2. Overview of Remote Sensing Technology

This section provides an overview of remote sensing technology, which refers to the non-contact detection technology that processes and analyzes reflected, radiated, or scattered electromagnetic waves from objects [24]. Electromagnetic waves are categorized according to the wavelength range, including ultraviolet (10 to 400 nm), visible spectral (400 to 700 nm), infrared (700 nm to 1 mm), microwave (1 mm to 1 m), and longer wavelengths. Among these, visible spectral, near-infrared, thermal infrared, and microwave remote sensing are the most commonly used in remote sensing applications [25]. Visible spectral and near-infrared remote sensing in the visible light and infrared bands are collectively referred to as visible spectral remote sensing, as they receive electromagnetic waves from the surface reflection of sunlight. This range provides ultra-high resolution and full-color images. However, it is significantly constrained by sunlight and cloud conditions [26,27]. On the other hand, in the thermal infrared and microwave bands, with wavelengths exceeding 3 μm, there are fewer limitations posed by cloud cover and sunlight. Thermal infrared remote sensing enables the establishment and training of retrieval models between thermal infrared information and object temperature. Hence, it finds wide applications in wildfire monitoring, surface temperature retrieval, and other relevant research [28]. Figure 1 shows the electromagnetic spectrum classification and its corresponding applications.
Figure 1. Electromagnetic spectrum classification and its corresponding applications.
Microwave remote sensing employs longer wavelength microwave bands than both visible spectral remote sensing and thermal infrared remote sensing, which makes it capable of penetrating through clouds, vegetation, and surfaces more efficiently. Consequently, meteorological, cloud, and sunshine conditions have minimal impact on microwave remote sensing, making it an excellent tool for all-day and all-weather continuous operations.

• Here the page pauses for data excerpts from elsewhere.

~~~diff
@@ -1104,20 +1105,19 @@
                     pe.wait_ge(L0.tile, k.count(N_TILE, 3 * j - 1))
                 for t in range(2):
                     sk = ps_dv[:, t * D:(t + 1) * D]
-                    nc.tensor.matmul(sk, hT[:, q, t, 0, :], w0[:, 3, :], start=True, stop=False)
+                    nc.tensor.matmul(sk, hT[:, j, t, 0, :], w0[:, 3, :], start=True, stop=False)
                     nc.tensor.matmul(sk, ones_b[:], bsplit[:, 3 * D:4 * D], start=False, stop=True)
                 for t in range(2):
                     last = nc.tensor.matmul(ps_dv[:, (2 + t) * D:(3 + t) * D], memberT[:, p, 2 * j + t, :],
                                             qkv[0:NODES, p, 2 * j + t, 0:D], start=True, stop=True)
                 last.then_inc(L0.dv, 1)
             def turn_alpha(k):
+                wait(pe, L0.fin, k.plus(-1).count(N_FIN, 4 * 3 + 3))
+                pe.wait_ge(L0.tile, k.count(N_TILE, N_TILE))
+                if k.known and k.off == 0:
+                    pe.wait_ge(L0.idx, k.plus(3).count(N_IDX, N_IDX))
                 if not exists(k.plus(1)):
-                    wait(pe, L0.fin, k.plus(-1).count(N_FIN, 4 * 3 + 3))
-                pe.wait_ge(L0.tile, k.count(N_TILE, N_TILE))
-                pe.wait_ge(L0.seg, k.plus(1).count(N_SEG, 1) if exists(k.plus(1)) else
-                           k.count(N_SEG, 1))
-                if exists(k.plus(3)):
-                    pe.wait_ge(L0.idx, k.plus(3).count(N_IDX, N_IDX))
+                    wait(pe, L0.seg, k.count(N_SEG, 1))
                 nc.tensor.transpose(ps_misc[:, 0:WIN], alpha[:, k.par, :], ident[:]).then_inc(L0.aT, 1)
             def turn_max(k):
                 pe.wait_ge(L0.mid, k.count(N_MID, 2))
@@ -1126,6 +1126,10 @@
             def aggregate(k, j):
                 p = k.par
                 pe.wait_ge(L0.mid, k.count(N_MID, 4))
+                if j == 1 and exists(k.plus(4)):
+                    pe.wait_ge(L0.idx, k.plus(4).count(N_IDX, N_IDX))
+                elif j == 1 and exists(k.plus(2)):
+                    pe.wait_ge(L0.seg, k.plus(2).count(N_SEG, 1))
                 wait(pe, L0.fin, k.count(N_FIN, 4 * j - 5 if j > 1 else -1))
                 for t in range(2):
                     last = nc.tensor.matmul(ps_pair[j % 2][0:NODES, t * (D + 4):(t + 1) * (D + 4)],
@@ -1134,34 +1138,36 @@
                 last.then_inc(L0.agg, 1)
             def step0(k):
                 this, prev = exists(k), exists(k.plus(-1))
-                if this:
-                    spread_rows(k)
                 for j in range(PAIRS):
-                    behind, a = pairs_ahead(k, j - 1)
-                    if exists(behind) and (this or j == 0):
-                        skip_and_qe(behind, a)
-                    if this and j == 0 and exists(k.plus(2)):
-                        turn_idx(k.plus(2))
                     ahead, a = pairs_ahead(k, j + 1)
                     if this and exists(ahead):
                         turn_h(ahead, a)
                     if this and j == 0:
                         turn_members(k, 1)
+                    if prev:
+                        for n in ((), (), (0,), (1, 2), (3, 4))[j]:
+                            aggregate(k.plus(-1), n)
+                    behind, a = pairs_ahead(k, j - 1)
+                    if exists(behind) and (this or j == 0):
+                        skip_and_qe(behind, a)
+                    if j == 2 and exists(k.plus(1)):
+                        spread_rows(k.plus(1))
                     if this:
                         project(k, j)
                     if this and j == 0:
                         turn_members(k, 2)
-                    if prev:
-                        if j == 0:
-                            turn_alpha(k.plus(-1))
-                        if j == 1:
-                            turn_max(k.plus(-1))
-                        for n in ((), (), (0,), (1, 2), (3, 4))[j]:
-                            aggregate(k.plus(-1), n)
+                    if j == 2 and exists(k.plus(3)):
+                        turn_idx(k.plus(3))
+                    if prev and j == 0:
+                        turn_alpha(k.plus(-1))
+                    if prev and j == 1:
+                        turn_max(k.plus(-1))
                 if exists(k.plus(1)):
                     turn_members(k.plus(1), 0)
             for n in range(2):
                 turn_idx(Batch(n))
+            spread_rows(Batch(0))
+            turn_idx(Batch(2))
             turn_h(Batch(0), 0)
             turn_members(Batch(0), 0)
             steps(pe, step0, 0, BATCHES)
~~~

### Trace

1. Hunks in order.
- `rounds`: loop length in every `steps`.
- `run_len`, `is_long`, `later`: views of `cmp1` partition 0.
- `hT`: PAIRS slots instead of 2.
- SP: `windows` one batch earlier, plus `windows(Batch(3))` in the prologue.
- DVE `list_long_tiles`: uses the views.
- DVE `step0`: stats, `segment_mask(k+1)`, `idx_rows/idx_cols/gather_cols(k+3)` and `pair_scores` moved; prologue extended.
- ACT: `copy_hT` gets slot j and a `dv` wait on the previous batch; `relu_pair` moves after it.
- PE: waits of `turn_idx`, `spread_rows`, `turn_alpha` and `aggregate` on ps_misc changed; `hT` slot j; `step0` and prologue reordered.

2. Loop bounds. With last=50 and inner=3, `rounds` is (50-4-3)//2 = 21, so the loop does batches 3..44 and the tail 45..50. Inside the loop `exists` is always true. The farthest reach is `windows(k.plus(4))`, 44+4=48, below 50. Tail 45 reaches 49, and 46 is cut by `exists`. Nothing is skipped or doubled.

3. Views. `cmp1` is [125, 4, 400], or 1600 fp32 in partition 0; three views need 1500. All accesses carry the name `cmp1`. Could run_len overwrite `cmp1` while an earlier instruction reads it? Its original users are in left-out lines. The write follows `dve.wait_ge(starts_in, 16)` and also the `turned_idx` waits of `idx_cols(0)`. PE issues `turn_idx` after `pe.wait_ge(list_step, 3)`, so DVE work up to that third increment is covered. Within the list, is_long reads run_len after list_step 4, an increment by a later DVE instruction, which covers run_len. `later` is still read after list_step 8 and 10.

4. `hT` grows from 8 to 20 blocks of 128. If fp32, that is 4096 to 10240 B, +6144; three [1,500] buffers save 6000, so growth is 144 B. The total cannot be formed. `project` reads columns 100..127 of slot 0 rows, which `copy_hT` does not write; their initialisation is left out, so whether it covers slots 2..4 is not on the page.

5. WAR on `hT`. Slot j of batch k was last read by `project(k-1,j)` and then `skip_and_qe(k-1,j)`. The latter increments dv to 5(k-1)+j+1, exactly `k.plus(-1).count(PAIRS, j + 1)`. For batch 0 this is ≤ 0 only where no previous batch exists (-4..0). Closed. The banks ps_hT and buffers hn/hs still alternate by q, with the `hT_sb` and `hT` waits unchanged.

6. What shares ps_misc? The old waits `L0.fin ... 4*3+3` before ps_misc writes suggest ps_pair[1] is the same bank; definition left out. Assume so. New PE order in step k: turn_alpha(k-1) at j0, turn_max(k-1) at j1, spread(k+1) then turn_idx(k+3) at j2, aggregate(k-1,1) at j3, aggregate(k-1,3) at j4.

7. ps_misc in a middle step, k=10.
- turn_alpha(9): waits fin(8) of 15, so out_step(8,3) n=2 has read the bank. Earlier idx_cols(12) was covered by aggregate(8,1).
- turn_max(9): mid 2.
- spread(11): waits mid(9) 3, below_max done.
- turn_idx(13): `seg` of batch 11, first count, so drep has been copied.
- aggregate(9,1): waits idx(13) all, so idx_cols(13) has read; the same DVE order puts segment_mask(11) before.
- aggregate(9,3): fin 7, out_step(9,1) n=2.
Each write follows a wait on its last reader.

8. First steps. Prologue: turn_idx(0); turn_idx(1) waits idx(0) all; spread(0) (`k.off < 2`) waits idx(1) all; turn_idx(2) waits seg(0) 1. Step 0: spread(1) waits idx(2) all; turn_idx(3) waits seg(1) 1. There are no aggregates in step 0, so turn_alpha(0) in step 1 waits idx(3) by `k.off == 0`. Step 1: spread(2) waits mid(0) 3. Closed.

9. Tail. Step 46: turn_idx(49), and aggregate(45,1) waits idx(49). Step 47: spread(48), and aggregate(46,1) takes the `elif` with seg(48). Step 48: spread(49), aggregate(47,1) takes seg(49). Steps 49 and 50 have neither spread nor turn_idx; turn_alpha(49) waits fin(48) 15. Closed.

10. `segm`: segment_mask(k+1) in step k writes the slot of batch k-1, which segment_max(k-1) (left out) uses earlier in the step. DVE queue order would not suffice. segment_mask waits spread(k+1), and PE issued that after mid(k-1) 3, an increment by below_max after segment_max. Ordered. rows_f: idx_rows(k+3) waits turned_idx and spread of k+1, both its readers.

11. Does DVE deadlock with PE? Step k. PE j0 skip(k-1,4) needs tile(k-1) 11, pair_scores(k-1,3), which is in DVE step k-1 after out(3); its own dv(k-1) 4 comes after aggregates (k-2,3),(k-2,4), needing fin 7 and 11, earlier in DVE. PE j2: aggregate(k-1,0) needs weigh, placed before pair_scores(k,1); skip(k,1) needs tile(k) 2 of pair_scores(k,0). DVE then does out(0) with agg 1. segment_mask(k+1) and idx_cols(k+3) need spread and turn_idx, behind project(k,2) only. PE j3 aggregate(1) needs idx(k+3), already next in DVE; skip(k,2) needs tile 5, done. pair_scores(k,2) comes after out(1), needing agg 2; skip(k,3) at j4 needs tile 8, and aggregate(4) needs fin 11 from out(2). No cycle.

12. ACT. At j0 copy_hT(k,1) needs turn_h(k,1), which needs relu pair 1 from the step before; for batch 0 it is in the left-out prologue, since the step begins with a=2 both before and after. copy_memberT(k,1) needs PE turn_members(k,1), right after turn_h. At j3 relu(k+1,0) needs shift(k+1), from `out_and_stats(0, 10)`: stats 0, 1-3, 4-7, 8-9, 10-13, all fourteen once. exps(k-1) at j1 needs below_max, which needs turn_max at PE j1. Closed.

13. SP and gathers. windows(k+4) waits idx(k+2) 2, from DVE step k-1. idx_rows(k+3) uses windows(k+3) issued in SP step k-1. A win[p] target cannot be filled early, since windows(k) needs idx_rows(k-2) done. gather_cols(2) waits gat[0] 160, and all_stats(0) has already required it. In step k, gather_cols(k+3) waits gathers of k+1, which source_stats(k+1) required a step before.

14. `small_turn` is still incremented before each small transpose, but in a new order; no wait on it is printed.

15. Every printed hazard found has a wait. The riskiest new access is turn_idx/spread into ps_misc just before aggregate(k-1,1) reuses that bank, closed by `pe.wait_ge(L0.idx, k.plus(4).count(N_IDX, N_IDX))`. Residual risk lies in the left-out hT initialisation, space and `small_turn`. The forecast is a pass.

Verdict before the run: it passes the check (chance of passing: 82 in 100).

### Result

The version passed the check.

Despite this advantage, the spatial resolution of microwave remote sensing tends to be coarser due to its longer wavelength [29]. The bands used in microwave remote sensing are categorized as K, Ku, X, G, C, S, Ls, and L according to their frequencies. Among these bands, the X, C, and L bands are the most widely used in soil moisture and ocean observations, while the K band is widely used for cloud and water vapor observations. In terms of sensor technology, microwave remote sensing can be divided into active and passive microwave remote sensing [20]. Active microwave remote sensing refers to the use of a microwave transmitter such as synthetic aperture radar (SAR) to illuminate an area of interest and then receiving the reflected microwaves from that area using a receiver. Passive microwave remote sensing, on the other hand, refers to the detection of naturally occurring microwave radiation emitted by the Earth’s surface and atmosphere by microwave radiometers [30]. Active microwave remote sensing typically has higher spatial resolution than passive remote sensing due to the different working principles of the sensors. However, the accuracy of active microwave remote sensing is more likely to be affected by environmental factors such as water bodies. Joint retrieval is the process of combining data from both active and passive microwave sensors to improve the accuracy and resolution of the measurements, which is the main direction of research in the retrieval of future earth variables [31,32].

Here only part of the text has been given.